**Exercise directions**
Report every line of the data where the string "bhqd" appears.
━━━━━ Information
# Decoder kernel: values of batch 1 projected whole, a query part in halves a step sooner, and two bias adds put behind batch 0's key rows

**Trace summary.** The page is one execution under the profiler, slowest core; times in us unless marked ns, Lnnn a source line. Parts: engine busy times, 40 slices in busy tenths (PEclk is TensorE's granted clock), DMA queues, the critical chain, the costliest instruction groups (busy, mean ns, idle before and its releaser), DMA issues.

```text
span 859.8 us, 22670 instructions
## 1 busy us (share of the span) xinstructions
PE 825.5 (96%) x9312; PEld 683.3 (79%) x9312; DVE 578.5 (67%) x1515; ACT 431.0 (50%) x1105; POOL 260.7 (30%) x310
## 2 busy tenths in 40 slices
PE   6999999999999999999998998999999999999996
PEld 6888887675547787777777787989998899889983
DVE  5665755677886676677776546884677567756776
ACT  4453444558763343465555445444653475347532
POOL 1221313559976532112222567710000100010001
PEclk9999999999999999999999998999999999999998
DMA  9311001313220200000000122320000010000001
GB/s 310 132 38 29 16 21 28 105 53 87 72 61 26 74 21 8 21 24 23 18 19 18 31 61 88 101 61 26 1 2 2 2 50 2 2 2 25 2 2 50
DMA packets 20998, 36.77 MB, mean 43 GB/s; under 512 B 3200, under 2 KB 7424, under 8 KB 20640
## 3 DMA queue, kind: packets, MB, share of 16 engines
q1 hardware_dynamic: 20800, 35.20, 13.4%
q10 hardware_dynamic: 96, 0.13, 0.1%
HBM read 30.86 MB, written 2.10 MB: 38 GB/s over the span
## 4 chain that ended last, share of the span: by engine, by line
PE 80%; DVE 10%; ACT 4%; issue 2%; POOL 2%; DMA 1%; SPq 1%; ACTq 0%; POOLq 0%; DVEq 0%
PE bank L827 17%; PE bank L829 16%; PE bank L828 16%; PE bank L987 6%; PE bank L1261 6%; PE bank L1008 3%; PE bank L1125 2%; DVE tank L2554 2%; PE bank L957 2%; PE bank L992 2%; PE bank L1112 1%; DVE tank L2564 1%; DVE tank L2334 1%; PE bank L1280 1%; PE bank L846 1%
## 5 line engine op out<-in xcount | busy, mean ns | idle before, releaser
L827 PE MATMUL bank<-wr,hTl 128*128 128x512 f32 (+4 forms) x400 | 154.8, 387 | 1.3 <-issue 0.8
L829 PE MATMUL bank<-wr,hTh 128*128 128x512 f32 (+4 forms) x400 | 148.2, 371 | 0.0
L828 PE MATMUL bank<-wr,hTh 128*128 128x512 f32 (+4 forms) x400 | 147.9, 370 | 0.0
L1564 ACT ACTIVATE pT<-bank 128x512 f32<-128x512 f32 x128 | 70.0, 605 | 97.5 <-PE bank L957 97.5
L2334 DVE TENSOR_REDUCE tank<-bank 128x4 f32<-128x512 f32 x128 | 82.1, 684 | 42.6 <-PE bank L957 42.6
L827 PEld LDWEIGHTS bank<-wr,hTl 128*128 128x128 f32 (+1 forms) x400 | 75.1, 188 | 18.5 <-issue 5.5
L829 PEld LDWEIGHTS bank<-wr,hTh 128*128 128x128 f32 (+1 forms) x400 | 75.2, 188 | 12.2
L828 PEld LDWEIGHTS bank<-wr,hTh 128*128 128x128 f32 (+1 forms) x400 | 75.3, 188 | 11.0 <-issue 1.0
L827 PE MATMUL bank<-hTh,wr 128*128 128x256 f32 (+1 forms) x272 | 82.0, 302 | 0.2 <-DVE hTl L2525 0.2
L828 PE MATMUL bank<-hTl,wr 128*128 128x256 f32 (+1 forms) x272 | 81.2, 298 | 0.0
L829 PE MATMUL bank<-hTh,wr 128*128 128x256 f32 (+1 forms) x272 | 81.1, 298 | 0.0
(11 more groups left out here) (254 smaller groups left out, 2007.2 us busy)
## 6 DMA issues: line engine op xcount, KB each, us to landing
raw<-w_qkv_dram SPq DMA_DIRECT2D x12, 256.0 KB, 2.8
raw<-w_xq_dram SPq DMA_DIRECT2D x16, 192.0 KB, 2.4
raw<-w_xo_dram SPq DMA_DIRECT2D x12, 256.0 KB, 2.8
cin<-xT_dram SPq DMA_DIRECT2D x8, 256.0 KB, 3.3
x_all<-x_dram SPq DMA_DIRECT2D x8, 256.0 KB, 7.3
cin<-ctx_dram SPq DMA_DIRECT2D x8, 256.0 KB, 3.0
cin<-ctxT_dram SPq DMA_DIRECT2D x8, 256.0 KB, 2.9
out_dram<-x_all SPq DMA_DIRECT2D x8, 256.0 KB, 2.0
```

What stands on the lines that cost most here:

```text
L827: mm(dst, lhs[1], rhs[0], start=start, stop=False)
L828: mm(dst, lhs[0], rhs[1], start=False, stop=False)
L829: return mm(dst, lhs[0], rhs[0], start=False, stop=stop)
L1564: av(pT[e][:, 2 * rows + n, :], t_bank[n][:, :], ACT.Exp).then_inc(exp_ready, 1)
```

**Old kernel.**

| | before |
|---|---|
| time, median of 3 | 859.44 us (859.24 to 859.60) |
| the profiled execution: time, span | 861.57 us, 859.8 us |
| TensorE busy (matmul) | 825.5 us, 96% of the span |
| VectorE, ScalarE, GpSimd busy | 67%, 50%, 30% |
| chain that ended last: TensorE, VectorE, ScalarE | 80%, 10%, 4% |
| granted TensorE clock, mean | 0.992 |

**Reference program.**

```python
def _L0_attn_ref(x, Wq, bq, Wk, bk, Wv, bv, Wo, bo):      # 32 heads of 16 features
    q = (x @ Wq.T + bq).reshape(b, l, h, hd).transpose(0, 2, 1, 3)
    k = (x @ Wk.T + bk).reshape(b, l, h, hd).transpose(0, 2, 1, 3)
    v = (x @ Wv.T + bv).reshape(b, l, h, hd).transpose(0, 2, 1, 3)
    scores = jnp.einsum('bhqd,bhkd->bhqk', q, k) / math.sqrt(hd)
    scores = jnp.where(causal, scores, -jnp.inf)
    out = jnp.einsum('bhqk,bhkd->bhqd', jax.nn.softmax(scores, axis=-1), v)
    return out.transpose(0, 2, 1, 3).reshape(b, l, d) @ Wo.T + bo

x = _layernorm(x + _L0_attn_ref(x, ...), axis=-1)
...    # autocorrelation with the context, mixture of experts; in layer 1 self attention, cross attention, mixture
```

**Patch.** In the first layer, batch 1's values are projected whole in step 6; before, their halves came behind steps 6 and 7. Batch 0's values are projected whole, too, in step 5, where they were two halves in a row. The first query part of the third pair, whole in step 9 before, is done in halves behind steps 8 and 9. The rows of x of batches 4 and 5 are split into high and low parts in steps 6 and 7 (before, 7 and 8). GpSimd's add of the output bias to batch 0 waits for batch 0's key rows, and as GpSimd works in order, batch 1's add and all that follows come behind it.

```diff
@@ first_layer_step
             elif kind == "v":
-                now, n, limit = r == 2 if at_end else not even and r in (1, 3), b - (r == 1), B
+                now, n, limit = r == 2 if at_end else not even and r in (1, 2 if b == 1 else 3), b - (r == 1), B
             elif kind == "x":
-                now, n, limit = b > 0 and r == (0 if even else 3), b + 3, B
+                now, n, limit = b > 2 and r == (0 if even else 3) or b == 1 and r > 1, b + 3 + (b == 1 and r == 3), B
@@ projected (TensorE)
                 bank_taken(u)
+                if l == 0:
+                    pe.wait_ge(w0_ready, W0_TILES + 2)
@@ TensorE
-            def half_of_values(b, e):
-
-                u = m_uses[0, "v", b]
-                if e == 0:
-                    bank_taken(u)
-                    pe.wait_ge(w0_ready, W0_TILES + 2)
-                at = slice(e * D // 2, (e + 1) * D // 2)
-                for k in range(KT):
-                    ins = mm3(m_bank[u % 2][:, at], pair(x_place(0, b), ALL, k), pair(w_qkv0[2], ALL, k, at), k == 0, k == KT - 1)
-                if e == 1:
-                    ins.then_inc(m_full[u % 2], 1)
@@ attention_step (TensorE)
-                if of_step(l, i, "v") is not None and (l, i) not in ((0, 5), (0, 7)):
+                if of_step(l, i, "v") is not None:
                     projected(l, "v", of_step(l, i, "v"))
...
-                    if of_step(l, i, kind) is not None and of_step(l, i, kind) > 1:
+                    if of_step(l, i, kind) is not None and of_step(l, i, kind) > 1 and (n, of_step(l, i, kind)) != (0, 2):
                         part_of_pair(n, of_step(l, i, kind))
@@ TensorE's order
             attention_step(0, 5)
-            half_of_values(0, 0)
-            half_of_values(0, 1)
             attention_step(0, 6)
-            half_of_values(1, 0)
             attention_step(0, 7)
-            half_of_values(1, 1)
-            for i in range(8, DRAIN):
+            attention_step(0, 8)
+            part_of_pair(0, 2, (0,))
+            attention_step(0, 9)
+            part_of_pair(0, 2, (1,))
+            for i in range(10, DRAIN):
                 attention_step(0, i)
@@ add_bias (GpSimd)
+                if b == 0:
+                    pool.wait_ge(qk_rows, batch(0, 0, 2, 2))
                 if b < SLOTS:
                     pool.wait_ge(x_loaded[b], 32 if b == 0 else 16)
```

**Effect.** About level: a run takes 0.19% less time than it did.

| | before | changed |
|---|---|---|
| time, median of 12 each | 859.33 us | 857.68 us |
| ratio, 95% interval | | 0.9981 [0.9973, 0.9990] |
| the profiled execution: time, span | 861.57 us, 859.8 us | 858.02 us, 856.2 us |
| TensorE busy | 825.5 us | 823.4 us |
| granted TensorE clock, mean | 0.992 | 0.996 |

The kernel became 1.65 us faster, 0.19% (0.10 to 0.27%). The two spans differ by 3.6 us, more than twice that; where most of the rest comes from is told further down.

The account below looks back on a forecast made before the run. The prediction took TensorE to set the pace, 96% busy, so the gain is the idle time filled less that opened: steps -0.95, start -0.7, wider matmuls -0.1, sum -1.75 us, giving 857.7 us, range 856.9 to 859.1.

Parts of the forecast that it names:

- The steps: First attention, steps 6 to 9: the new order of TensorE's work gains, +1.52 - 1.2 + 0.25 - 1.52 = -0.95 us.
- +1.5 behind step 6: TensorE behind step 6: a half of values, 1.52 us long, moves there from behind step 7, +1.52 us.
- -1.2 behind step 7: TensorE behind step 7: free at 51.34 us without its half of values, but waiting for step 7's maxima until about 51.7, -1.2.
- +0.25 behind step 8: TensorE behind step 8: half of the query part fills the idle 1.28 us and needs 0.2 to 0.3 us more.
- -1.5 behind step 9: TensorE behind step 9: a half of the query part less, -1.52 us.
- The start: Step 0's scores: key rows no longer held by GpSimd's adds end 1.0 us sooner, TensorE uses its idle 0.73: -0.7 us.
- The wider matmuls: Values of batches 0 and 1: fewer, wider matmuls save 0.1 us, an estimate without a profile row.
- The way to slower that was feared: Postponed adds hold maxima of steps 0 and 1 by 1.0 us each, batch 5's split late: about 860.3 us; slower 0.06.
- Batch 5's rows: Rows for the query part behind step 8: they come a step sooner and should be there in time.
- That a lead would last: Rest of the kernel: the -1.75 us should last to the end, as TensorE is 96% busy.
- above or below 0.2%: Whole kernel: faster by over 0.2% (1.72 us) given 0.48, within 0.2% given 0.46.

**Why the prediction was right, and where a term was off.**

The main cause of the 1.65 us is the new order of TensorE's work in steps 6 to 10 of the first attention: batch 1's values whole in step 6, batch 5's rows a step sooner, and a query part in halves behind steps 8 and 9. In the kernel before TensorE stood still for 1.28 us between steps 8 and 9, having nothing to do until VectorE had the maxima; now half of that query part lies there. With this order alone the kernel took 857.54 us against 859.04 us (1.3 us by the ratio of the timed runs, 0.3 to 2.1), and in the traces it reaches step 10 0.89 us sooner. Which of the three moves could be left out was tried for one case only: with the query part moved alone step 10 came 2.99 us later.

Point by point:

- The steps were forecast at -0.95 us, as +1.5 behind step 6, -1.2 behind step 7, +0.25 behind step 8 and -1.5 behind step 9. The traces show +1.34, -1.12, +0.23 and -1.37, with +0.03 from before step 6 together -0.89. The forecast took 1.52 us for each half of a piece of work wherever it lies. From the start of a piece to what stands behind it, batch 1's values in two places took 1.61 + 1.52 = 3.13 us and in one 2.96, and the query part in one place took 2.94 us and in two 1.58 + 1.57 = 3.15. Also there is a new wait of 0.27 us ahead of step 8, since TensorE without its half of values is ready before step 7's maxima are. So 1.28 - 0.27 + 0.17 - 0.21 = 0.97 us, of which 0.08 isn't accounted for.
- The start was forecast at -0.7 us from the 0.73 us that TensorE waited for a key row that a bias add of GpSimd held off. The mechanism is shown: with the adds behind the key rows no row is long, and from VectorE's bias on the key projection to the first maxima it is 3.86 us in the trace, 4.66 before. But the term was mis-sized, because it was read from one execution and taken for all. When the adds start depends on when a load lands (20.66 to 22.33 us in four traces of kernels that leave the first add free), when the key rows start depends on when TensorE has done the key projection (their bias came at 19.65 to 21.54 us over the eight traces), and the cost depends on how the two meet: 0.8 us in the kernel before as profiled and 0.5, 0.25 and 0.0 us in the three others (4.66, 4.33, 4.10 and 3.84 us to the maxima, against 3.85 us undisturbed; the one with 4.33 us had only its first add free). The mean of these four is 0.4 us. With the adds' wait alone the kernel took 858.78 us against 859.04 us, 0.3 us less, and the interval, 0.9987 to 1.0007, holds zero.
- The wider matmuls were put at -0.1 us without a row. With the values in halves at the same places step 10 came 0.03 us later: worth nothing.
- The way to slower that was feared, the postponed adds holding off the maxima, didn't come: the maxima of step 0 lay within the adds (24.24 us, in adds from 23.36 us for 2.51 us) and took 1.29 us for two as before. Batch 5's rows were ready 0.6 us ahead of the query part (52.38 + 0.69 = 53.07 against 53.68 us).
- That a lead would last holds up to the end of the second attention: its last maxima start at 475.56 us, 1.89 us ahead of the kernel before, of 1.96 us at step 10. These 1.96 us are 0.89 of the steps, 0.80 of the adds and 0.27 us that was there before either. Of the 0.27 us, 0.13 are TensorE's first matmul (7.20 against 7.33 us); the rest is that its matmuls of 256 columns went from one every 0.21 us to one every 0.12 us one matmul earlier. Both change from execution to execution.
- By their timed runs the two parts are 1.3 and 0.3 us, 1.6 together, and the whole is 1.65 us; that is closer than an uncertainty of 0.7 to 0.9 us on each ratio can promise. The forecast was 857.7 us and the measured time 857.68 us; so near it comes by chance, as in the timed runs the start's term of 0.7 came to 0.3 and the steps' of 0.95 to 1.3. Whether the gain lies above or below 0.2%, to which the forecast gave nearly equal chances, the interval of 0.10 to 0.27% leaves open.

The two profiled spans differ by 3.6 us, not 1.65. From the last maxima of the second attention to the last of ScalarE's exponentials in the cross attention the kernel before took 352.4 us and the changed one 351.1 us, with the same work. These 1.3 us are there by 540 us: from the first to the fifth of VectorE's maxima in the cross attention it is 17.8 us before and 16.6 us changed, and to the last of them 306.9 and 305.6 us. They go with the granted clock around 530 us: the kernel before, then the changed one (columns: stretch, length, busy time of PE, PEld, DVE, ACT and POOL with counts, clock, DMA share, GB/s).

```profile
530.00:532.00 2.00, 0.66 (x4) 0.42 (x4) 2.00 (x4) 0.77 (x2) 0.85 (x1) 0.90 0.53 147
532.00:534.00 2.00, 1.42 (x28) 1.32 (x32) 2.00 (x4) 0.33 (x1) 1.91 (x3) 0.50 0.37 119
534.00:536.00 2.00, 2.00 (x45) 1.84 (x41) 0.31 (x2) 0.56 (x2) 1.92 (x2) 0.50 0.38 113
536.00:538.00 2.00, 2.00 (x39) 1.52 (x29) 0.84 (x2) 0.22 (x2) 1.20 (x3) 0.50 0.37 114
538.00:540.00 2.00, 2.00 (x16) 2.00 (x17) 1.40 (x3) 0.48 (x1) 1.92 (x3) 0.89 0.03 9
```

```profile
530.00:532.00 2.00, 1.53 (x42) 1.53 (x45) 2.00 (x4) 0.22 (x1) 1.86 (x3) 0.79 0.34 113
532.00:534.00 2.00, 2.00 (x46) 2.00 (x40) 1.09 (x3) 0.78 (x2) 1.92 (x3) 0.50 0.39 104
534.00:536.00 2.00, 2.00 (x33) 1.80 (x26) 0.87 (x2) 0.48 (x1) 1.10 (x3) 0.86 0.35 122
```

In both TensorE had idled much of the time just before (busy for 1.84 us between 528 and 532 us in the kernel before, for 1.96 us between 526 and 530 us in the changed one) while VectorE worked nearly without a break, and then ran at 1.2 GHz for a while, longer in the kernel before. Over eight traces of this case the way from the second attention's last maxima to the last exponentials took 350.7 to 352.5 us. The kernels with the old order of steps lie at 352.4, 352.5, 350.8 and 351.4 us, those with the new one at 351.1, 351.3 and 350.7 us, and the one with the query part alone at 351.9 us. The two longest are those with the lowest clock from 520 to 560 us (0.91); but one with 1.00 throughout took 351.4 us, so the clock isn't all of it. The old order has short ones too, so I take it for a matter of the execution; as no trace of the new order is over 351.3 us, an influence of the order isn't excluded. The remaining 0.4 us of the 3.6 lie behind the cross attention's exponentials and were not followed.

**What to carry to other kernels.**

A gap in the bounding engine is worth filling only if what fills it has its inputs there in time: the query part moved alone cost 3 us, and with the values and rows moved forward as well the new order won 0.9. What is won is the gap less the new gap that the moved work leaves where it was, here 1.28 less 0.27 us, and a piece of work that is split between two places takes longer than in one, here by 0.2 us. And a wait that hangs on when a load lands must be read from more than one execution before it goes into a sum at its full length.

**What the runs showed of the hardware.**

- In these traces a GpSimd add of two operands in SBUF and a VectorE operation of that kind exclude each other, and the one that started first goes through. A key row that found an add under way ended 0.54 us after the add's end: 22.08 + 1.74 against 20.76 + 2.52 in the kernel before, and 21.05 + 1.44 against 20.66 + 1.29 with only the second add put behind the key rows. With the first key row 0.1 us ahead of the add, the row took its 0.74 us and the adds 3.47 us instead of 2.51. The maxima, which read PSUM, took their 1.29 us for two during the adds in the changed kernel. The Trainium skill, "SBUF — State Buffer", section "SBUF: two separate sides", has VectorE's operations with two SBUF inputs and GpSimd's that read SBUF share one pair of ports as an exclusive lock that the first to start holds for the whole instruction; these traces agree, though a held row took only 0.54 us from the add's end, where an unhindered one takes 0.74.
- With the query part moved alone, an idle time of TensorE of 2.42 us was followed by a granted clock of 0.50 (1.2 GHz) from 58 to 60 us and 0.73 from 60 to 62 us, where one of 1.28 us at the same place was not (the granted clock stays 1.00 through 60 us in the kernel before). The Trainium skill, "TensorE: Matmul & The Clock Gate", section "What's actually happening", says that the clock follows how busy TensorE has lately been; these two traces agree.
━━━━━━━━━━
**Solution below**
    scores = jnp.einsum('bhqd,bhkd->bhqk', q, k) / math.sqrt(hd)
    out = jnp.einsum('bhqk,bhkd->bhqd', jax.nn.softmax(scores, axis=-1), v)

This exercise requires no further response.